Friday, October 30, 2009

Working with CSV Files

It's been a while since I had an update to the blog, and I've been waiting for something to jump out at me. Today I read on the news that the White House has released some visitor logs to the public, and they are making them available for download as a CSV file, and it piqued my interest, so I downloaded the file.

PowerShell v1 and v2 both have a module called Import-CSV that makes it ridiculously easy to work with CSV files. They will slurp up the file and output an array of objects, one per row, with properties that correspond to the columns in the file.

Let's import the file and look at a record:

PS> $visitors = Import-Csv .\10-30-waves-posting.csv
PS> $visitors[-1]


NAMELAST : ZIMPHER
NAMEFIRST : NANCY
NAMEMID : L
UIN : U81194
BDGNBR : 72400
ACCESS_TYPE : VA
TOA : 4/1/20091:45:42PM
POA : D0102
TOD : 4/1/20095:50:21PM
POD : D1
APPT_MADE_DATE : 3/25/20095:07:33PM
APPT_START_DATE : 4/1/20092:00:00PM
APPT_END_DATE : 4/1/200911:59:00PM
APPT_CANCEL_DATE :
Total_People : 3
LAST_UPDATEDBY : J7
POST : WIN
LastEntryDate : 3/25/20095:08:57PM
TERMINAL_SUFFIX : J7
visitee_namelast : DOUGLAS
visitee_namefirst : DEREK
MEETING_LOC : OEOB
MEETING_ROOM : 459
CALLER_NAME_LAST : WILKINS
CALLER_NAME_FIRST : ELIZABETH
CALLER_ROOM :
Description :

Interesting. I wonder, who had the most visitors (I snipped out the middle of the results)?

PS> $visitors |
Group-Object visitee_namelast |
Sort-Object Count |
Select-Object Count, Name

Count Name
----- ----
1 ANDREW
1 LONG
1 BINNIX
1 BREWER
...
7 'SUMMERS'
7 JARRETT
8 'POTUS/FLOTUS'
8 'EMANUEL'
9 POTUS/FLOTUS
9 'DOEBLER'
10 DOEBLER
10 'TCHEN'
12 TCHEN
42 'POTUS'
56 POTUS
69 OFFICE
211

Uh oh. There's something funky about this file. There are empty lines, and it's inconsistent about when it puts quotes around text fields. I'm pretty sure we don't have any fields with commas in them, so let's try stripping out any lines that only have whitespace and/or commas in them and then strip out single quotes from the rest of the lines:

PS> Get-Content .\10-30-waves-posting.csv |
?{$_ -notmatch '^(\s|,)*$'} |
%{$_.replace("'", '')} > wh.csv

** Note: that regex after -notmatch above can be read as:
^ start at the beginning of the string
(\s|,)* zero or more whitespace or comma characters
$ the end of the string

There. Now we can try that again, using our new file (snipped for length again).

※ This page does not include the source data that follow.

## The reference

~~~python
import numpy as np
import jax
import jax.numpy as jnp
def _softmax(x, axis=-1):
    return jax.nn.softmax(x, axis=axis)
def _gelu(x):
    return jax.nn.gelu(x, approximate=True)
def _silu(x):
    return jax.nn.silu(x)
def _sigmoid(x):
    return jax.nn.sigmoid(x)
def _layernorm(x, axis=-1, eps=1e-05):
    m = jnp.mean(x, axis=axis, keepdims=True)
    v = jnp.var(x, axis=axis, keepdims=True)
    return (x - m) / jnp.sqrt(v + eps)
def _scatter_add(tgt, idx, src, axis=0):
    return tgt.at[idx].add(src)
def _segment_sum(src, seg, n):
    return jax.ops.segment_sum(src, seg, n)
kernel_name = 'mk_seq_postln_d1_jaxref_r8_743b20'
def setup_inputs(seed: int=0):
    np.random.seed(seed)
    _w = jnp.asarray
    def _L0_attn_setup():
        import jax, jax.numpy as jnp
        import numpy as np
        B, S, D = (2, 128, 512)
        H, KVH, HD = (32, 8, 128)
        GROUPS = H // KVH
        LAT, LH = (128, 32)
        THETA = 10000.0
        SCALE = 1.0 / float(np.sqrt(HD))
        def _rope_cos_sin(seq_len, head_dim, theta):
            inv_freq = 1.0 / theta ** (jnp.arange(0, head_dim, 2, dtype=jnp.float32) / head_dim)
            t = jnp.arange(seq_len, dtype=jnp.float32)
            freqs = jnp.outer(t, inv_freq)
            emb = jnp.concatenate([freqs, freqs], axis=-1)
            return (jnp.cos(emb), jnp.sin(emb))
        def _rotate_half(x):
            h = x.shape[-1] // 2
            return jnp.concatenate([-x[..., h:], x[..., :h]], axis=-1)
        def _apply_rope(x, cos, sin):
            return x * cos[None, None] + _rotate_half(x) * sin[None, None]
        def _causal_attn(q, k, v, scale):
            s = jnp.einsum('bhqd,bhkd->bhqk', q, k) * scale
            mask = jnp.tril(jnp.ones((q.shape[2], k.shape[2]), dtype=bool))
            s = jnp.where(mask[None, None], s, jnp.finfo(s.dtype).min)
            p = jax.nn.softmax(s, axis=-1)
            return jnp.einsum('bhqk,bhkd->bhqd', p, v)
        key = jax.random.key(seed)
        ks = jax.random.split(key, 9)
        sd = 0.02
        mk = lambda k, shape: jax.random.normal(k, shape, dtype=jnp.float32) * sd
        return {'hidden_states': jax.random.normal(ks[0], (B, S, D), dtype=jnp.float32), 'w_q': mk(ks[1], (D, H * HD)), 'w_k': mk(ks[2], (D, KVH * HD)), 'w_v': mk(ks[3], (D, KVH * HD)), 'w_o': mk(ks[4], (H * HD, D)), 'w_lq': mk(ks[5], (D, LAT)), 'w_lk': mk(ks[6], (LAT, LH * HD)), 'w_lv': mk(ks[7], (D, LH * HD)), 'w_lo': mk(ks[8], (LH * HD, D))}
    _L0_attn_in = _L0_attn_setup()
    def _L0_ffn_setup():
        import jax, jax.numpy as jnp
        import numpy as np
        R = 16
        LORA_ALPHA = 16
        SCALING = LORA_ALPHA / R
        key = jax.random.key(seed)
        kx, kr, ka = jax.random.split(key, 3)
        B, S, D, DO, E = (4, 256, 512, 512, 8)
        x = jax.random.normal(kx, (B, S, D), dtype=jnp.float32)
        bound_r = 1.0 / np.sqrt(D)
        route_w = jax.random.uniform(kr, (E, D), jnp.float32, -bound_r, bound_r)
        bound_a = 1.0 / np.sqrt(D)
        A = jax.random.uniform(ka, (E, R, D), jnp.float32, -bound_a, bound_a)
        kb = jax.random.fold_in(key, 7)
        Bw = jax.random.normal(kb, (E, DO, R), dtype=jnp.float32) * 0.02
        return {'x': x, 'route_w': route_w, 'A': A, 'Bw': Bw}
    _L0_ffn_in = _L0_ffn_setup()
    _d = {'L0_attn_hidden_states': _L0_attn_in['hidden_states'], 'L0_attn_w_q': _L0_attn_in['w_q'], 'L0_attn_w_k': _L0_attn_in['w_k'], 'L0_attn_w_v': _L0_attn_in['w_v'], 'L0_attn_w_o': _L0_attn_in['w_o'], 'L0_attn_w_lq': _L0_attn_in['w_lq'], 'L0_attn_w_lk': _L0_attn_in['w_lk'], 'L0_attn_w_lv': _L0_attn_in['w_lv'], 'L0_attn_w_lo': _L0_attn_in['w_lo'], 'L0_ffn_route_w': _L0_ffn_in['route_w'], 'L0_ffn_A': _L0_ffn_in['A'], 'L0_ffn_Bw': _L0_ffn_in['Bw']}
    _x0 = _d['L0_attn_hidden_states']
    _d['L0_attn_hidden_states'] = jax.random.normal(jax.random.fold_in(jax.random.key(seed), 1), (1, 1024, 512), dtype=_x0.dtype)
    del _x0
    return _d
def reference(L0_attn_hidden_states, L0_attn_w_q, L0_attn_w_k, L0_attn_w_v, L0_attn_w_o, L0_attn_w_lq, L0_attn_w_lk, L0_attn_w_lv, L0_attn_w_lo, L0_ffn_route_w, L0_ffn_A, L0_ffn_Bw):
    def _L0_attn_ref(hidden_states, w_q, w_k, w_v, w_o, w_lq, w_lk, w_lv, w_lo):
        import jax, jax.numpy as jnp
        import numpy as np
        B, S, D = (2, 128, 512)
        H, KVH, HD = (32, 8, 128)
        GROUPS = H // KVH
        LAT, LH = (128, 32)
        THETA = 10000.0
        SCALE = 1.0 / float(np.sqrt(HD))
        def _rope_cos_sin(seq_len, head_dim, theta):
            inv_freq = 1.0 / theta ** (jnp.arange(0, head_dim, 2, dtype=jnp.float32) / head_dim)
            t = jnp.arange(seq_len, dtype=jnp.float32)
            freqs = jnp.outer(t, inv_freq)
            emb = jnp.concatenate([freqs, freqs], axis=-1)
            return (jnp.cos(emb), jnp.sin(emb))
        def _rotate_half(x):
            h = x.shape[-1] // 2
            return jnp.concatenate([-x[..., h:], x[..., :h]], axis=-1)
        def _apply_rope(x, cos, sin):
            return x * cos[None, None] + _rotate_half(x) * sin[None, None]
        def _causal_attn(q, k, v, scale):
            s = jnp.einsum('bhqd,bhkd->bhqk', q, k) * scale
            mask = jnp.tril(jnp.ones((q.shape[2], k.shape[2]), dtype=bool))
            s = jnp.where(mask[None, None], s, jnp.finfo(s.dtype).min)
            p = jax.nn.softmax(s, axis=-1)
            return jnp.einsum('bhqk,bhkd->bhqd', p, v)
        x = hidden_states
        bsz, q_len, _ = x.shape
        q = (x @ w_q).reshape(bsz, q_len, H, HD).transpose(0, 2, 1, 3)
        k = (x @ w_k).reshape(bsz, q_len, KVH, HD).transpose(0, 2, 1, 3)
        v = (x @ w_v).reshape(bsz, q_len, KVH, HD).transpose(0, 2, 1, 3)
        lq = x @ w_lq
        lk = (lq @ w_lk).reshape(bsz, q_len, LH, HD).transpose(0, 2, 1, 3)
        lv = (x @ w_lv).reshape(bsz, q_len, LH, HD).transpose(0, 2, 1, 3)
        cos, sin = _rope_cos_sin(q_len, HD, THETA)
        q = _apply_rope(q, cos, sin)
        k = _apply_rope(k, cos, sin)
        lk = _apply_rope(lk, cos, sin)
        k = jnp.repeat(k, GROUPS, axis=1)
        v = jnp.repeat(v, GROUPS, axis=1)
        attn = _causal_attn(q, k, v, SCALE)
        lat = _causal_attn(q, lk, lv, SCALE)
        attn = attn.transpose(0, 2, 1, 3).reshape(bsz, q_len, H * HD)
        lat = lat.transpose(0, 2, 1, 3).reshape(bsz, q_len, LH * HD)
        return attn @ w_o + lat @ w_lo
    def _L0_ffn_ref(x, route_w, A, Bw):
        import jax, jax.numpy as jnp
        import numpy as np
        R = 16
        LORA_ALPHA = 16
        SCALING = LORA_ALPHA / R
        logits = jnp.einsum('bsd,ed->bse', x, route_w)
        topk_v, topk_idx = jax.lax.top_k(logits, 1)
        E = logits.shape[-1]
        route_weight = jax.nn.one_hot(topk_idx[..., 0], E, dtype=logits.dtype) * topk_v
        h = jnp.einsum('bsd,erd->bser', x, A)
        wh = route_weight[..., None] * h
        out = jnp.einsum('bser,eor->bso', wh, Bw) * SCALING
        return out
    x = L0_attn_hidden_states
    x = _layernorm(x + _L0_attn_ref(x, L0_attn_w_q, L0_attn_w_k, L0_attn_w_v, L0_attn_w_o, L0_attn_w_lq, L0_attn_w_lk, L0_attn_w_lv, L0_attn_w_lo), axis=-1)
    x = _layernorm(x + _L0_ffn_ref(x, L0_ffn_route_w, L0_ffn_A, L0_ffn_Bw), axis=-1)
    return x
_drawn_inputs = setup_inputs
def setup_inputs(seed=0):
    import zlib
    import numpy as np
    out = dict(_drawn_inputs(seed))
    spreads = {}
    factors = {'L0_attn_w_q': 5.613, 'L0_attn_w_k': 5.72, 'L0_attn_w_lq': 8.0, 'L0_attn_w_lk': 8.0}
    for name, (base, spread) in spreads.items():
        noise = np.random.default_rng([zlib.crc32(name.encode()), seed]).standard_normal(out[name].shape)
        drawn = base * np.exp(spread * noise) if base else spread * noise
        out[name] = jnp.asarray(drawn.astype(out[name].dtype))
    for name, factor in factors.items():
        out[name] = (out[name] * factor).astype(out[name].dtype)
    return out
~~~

PS> $visitors = Import-CSV .\wh.csv
PS> $visitors |
Group-Object visitee_namelast |
Sort-Object Count |
Select-Object Count, Name
Count Name
----- ----
1 SHAH
1 LONG
1 PETER
1 ANDREW
...
19 DOEBLER
22 TCHEN
69 OFFICE
98 POTUS

So now we know that the person with the largest number of visitors was the President of the United States of America. Hardly surprising, but you can easily explore this data with PowerShell. Here are a few more queries you might try:

Look at the records of the visits to the President

PS> $visitors |
?{$_.visitee_namelast -eq 'POTUS'}

How many visits occurred in July?

PS> $visitors |
?{$_.APPT_START_DATE -match '^7/'} |
sort APPT_START_DATE |
select NAMELAST, NAMEFIRST, APPT_START_DATE

What was the description given of the appointments for meeting the President?

PS> $visitors |
?{$_.visitee_namelast -eq 'POTUS'} |
select APPT_START_DATE, NAMEFIRST, NAMELAST, Description |
sort APPT_START_DATE


Hopefully this gives you a good idea of how you can manipulate CSV data using PowerShell using Import-CSV and a little filtering.